**TASK BRIEF**
When you spot the word "busy" in a line of the data below, copy that line.

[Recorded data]
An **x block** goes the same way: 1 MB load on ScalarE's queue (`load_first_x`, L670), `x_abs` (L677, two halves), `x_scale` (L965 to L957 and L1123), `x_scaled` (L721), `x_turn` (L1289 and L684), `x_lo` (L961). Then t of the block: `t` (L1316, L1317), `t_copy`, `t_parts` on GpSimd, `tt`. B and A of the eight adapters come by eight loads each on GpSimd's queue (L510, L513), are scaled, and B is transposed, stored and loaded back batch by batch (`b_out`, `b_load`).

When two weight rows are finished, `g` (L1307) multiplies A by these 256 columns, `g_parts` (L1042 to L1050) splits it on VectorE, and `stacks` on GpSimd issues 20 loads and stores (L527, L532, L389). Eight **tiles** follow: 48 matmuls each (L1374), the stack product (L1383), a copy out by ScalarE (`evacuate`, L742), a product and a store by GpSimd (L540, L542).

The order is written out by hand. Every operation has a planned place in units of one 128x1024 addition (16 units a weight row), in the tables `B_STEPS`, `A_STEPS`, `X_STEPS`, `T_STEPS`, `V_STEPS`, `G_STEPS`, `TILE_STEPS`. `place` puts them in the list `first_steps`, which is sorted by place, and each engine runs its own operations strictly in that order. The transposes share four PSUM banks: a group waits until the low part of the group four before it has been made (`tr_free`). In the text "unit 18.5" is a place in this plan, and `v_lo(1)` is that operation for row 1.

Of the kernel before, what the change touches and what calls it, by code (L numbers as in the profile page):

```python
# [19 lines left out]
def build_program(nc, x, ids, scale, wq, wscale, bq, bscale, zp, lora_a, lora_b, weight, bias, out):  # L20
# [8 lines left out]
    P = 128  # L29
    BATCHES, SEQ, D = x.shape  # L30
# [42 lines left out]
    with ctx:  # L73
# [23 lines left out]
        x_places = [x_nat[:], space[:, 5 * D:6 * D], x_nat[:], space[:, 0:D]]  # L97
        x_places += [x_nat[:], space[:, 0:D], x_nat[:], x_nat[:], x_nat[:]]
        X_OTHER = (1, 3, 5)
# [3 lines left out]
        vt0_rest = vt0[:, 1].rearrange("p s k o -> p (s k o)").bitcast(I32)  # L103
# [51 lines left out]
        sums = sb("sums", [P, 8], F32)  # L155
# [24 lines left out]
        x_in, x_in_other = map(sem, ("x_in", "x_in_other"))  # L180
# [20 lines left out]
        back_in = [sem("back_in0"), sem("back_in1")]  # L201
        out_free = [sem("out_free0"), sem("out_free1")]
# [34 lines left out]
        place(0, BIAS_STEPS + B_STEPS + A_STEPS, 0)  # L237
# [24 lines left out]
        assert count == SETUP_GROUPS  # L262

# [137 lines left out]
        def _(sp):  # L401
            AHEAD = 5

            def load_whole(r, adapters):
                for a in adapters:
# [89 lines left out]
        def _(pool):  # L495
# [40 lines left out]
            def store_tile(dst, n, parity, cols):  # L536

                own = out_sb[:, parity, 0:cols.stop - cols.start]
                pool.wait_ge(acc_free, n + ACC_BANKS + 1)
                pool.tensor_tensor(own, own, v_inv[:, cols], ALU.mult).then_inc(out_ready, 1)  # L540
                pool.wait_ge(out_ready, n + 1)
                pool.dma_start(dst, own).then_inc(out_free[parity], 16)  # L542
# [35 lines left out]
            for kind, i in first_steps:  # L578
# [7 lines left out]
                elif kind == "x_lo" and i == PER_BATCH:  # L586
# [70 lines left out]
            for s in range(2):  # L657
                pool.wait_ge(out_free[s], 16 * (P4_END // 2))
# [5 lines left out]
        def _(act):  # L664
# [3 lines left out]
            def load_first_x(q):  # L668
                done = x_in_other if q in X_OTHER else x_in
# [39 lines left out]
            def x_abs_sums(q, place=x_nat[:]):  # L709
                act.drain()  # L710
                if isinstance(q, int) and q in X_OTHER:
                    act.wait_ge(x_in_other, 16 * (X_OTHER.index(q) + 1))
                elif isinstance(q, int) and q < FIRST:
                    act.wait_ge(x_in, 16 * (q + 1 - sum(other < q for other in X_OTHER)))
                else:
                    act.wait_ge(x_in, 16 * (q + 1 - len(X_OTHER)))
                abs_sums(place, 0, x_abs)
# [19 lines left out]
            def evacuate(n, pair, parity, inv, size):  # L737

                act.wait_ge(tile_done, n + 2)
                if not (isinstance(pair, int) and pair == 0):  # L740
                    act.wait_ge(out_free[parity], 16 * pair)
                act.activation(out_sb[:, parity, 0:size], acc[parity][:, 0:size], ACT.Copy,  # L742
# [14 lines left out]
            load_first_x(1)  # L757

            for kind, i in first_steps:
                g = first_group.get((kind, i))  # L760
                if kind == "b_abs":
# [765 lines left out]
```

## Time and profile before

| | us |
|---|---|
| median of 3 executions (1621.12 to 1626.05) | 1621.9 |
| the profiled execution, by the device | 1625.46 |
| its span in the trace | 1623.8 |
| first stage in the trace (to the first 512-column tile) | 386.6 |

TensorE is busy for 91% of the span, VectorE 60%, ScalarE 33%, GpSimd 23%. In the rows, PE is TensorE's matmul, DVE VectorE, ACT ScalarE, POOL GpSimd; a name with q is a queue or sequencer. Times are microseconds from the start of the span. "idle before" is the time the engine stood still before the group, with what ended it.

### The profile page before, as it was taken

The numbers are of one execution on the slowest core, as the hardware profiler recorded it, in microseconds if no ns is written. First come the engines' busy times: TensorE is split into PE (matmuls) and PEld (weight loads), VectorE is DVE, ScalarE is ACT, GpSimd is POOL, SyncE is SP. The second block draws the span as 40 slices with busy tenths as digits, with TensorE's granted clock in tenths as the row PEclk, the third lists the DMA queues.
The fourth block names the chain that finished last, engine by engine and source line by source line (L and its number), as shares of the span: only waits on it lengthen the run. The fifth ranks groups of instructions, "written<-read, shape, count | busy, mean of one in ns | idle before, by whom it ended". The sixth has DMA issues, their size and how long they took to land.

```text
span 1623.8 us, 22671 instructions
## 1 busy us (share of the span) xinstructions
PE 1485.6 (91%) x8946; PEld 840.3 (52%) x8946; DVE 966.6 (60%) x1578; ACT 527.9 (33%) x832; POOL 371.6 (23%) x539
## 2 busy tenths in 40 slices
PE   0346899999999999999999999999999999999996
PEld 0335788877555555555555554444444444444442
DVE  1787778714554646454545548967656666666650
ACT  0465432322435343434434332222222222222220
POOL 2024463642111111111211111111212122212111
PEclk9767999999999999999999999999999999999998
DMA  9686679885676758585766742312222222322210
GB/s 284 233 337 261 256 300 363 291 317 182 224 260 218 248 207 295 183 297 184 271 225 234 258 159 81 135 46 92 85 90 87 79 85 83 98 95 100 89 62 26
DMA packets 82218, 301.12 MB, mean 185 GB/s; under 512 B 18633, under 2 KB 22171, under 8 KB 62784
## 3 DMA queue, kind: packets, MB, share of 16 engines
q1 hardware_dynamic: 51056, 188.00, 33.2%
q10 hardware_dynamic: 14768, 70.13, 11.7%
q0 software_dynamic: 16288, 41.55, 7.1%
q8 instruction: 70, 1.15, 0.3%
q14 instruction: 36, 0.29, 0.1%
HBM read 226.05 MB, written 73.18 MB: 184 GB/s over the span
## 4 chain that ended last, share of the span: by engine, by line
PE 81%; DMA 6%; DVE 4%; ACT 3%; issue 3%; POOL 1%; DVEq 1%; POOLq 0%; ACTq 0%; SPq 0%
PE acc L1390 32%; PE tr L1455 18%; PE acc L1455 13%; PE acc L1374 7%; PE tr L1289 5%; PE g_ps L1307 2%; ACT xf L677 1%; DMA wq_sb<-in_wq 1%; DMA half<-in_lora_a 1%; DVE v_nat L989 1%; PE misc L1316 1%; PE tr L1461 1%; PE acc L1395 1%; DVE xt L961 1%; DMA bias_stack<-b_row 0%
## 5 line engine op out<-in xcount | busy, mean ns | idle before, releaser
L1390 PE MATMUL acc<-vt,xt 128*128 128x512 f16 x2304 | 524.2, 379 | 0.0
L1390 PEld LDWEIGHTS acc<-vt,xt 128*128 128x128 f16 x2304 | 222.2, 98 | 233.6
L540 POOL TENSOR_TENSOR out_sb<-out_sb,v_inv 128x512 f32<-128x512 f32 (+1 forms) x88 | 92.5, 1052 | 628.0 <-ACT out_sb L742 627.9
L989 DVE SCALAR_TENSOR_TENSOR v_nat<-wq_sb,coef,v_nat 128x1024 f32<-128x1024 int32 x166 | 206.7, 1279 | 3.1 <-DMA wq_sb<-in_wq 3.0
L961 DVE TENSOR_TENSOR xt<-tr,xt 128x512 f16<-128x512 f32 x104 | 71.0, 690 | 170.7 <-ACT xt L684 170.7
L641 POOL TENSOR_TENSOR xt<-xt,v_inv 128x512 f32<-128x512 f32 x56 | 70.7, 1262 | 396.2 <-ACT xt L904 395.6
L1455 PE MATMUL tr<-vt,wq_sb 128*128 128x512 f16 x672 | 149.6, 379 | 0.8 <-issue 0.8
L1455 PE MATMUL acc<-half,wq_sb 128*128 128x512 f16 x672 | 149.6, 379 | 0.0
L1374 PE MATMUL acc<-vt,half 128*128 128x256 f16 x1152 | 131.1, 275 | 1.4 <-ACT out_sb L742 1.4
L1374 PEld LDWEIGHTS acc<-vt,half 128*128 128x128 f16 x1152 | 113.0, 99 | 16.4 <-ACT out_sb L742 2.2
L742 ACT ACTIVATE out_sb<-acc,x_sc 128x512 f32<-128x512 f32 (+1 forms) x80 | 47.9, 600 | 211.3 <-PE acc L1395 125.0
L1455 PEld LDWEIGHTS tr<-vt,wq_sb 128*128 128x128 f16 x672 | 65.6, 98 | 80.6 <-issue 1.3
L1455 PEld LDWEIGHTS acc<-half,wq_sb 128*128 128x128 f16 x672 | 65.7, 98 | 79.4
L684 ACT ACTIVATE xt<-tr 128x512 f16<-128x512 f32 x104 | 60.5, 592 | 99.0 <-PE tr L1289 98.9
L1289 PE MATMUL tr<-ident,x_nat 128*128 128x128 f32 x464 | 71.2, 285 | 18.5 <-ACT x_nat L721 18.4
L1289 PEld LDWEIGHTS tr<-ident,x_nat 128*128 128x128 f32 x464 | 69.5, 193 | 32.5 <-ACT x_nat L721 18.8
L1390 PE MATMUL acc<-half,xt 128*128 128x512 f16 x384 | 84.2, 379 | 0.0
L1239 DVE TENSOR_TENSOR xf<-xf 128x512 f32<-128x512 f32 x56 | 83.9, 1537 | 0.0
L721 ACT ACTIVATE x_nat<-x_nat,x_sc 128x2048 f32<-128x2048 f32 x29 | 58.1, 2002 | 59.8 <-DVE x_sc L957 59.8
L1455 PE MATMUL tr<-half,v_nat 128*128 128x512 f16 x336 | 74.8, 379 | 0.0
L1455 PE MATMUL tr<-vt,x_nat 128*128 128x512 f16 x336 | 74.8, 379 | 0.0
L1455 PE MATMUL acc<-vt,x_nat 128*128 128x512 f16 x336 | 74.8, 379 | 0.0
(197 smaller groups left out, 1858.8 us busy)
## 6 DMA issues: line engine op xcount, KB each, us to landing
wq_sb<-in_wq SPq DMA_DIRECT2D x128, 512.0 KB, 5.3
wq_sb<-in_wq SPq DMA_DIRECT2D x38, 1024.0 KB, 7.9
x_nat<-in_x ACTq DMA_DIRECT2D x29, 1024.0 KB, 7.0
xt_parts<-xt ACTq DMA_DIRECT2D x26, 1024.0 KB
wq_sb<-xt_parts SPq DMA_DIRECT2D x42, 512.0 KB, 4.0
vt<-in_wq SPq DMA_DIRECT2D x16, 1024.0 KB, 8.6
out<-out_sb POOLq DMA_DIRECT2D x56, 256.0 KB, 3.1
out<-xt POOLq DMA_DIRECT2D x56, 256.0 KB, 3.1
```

**ANSWER TO THE EXERCISE**
TensorE is busy for 91% of the span, VectorE 60%, ScalarE 33%, GpSimd 23%. In the rows, PE is TensorE's matmul, DVE VectorE, ACT ScalarE, POOL GpSimd; a name with q is a queue or sequencer. Times are microseconds from the start of the span. "idle before" is the time the engine stood still before the group, with what ended it.
The numbers are of one execution on the slowest core, as the hardware profiler recorded it, in microseconds if no ns is written. First come the engines' busy times: TensorE is split into PE (matmuls) and PEld (weight loads), VectorE is DVE, ScalarE is ACT, GpSimd is POOL, SyncE is SP. The second block draws the span as 40 slices with busy tenths as digits, with TensorE's granted clock in tenths as the row PEclk, the third lists the DMA queues.
The fourth block names the chain that finished last, engine by engine and source line by source line (L and its number), as shares of the span: only waits on it lengthen the run. The fifth ranks groups of instructions, "written<-read, shape, count | busy, mean of one in ns | idle before, by whom it ended". The sixth has DMA issues, their size and how long they took to land.
## 1 busy us (share of the span) xinstructions
## 2 busy tenths in 40 slices
## 5 line engine op out<-in xcount | busy, mean ns | idle before, releaser
(197 smaller groups left out, 1858.8 us busy)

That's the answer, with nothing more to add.